Comparison of different loss function results
To evaluate the performance of the proposed method quantitatively accuracy and cross entropy measures are used. The performance comparison of proposed method with different loss functions using accuracy values is shown in Table 1. The value of the Binary Cross Entropy loss and Huber loss combination provided the better accuracy than the other loss functions combination. Similarly, the comparison of the proposed method with the different loss functions using cross entropy values is shown in Table 2. From Table 2, it can be noted that the value of the Binary Cross Entropy loss and Huber loss combination is lower than the other loss functions combination. It indicates that the Binary Cross Entropy loss and Huber loss combination are superior to the other combination loss functions.

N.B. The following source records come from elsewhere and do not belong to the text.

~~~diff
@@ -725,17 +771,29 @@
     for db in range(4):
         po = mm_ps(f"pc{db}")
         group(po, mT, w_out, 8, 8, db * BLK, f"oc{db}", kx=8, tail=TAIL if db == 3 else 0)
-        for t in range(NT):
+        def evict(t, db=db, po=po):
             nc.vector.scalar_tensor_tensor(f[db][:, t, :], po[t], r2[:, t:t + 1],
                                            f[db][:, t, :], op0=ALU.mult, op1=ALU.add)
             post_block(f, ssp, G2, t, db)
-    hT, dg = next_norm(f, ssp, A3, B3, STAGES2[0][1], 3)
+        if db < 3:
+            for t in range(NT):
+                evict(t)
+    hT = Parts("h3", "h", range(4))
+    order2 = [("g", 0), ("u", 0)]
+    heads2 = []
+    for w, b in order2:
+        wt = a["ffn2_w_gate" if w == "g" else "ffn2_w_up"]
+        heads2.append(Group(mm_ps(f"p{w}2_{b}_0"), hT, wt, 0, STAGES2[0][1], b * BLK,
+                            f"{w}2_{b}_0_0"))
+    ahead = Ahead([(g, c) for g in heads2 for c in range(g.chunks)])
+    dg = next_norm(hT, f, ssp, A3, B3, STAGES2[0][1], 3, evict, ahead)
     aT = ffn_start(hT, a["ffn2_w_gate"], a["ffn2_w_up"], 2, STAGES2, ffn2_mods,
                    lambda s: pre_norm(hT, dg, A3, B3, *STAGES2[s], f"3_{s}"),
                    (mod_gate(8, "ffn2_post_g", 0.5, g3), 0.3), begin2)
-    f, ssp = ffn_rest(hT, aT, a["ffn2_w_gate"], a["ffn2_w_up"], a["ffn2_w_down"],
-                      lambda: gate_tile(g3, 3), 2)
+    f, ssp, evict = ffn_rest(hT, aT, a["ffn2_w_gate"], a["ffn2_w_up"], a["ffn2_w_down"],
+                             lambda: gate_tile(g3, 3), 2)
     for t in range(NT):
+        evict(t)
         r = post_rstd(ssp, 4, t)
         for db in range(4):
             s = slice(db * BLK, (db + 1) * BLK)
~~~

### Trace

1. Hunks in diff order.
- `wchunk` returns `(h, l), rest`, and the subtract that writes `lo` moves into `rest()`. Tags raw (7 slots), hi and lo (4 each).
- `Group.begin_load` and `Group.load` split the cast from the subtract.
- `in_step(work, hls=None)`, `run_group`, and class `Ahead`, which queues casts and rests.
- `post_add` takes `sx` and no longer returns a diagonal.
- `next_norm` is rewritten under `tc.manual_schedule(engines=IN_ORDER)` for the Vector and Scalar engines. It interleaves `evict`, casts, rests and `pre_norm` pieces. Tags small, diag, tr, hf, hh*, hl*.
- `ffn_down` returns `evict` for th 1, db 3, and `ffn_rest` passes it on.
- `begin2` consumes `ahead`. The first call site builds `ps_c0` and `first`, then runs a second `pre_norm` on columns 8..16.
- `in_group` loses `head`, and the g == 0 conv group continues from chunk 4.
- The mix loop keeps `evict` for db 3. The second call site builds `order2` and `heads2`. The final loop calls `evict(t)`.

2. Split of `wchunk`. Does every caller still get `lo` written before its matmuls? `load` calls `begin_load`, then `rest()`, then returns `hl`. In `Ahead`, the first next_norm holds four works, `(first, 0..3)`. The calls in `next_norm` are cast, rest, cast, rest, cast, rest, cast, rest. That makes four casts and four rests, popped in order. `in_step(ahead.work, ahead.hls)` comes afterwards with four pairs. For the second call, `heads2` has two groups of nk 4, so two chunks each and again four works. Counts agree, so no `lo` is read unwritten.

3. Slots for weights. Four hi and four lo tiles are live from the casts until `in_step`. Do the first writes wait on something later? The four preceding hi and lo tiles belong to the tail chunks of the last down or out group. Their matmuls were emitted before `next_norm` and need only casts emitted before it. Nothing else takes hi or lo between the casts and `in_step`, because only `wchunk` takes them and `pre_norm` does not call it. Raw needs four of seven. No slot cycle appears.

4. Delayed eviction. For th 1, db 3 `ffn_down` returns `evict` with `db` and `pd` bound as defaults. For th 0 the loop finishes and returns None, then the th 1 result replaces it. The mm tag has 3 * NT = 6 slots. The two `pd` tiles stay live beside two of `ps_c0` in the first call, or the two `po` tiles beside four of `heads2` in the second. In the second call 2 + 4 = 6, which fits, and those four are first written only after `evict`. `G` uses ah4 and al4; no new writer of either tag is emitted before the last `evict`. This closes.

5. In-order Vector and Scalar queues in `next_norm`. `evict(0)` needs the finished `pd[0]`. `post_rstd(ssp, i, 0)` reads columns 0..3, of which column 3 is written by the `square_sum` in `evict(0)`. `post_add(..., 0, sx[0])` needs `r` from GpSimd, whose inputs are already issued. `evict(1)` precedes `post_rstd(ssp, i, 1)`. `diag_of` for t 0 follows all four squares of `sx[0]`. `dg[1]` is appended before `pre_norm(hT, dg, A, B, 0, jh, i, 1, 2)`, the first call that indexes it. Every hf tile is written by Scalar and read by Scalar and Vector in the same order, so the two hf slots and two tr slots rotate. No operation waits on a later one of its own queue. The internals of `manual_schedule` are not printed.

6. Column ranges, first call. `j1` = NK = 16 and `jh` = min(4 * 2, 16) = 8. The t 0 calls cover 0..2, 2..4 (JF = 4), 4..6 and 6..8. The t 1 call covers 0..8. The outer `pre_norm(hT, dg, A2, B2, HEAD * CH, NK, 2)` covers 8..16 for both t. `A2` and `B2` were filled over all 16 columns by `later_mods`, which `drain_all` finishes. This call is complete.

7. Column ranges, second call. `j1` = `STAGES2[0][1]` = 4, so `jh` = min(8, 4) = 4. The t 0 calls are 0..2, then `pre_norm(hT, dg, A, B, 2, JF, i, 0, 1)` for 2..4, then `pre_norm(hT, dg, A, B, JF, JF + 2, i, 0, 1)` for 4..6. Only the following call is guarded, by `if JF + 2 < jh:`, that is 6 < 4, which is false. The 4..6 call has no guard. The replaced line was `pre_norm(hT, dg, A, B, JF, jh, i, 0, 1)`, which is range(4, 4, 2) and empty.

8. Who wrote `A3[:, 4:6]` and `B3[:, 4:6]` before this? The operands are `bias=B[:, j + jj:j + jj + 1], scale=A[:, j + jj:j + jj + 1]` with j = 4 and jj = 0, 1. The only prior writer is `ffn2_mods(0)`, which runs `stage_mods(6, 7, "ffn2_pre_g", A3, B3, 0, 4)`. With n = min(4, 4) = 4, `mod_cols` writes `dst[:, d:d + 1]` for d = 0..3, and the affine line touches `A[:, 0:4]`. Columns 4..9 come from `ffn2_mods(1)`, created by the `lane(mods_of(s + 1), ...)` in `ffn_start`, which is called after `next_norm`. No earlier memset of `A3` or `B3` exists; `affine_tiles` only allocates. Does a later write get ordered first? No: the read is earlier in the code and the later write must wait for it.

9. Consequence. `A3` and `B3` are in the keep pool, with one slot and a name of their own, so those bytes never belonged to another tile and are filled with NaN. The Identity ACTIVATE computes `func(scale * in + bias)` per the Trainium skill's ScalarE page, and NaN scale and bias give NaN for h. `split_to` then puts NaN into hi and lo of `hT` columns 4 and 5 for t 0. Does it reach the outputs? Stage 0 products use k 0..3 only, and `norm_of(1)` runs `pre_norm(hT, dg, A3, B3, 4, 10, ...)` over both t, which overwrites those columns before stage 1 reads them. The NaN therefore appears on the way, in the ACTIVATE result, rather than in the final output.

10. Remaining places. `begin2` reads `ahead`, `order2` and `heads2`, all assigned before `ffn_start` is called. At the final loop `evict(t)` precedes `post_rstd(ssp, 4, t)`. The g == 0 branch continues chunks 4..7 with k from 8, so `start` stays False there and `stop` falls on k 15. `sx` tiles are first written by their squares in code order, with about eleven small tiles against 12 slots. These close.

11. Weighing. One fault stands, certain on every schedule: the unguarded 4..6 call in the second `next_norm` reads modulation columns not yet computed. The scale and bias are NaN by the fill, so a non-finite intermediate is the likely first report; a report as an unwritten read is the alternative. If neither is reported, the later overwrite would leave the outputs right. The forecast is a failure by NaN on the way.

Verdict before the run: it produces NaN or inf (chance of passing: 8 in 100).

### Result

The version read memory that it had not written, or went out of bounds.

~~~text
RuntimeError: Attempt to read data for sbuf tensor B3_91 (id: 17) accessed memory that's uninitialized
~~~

Comparison of proposed method with the different loss functions using accuracy values
Comparison of proposed method with the different loss functions using accuracy values
Comparison of proposed method with the different loss functions using cross entropy values
In this paper, a new method for targeted style transfer using Cycle-GANs with different loss functions is proposed. The results can be visualized properly through the Fig. 5 and Tables 1 and 2. If the accuracy is high, then it means that the model has performed better. The accuracies are in the range of 0 to 1. Also, the cross entropy values being lower are supposed to be better for the model. The ideal value is 0, and if the calculated probability is further than the expected probability, then the cross entropy value increases. From the results, it is perceived that the Binary Cross Entropy loss is the best among all of the classification losses and Huber loss is better than each of the regression losses with 0.886 accuracy and 0.349 cross entropy value.
In future work, our endeavor to make this system even more efficient. For this at present working on replacing the CNNs used-ResNets (state-of-the-art) to more recent Deep learning frameworks being researched like Capsule networks. Also, the ideas for generating better activation functions are also being assessed for the future works.